Two dentists in the state of Washington who avoided more than $460,000 in income taxes were sentenced in US District Court in Seattle to seven days in prison and 400 hours of community service, reports the United States Attorney’s Office of the Western District of Washington.
Mike Hsieh of Kent and Christine Chen of Renton, who own Comfort Family Dentistry in Kent, took steps to illegally hide their income from the Internal Revenue Service (IRS) to reduce their tax obligation between 2007 and 2014.
For all the tax years between 2007 and 2014, they admit failing to pay about $231,000 in taxes each that they should have paid. During the sentencing hearing, US District Judge Richard A. Jones ordered each to pay a $5,000 fine.

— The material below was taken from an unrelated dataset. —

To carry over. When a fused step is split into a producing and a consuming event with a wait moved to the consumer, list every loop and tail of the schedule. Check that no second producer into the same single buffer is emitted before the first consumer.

“It was pure greed,” said Jones. “It wasn’t about need. It was about greed… It wasn’t a simple mistake. For eight years you had your accountant file false tax returns. You had eight separate years to change your mind and not be involved in criminal activity.
Hsieh and Chen maintained two sets of financial statements for the practice. One showed the actual expenses, and the other showed inflated expenses. The dentists gave the fraudulent expense statements to their accountant for tax preparation.
The pair also established a bank account that was not disclosed to the tax preparer. Patient fees deposited into the account were not reported as income. Also, the dentists took cash proceeds from the practice and never reported that income to their accountant or on their taxes.
For tax year 2013, Hsieh admits he reported a taxable income of $232,753 when it was really more than $100,000 higher. Hsieh should have paid taxes on income of $348,663. Also for tax year 2013, Chen reported income of $319,131 when her true income was $425,679.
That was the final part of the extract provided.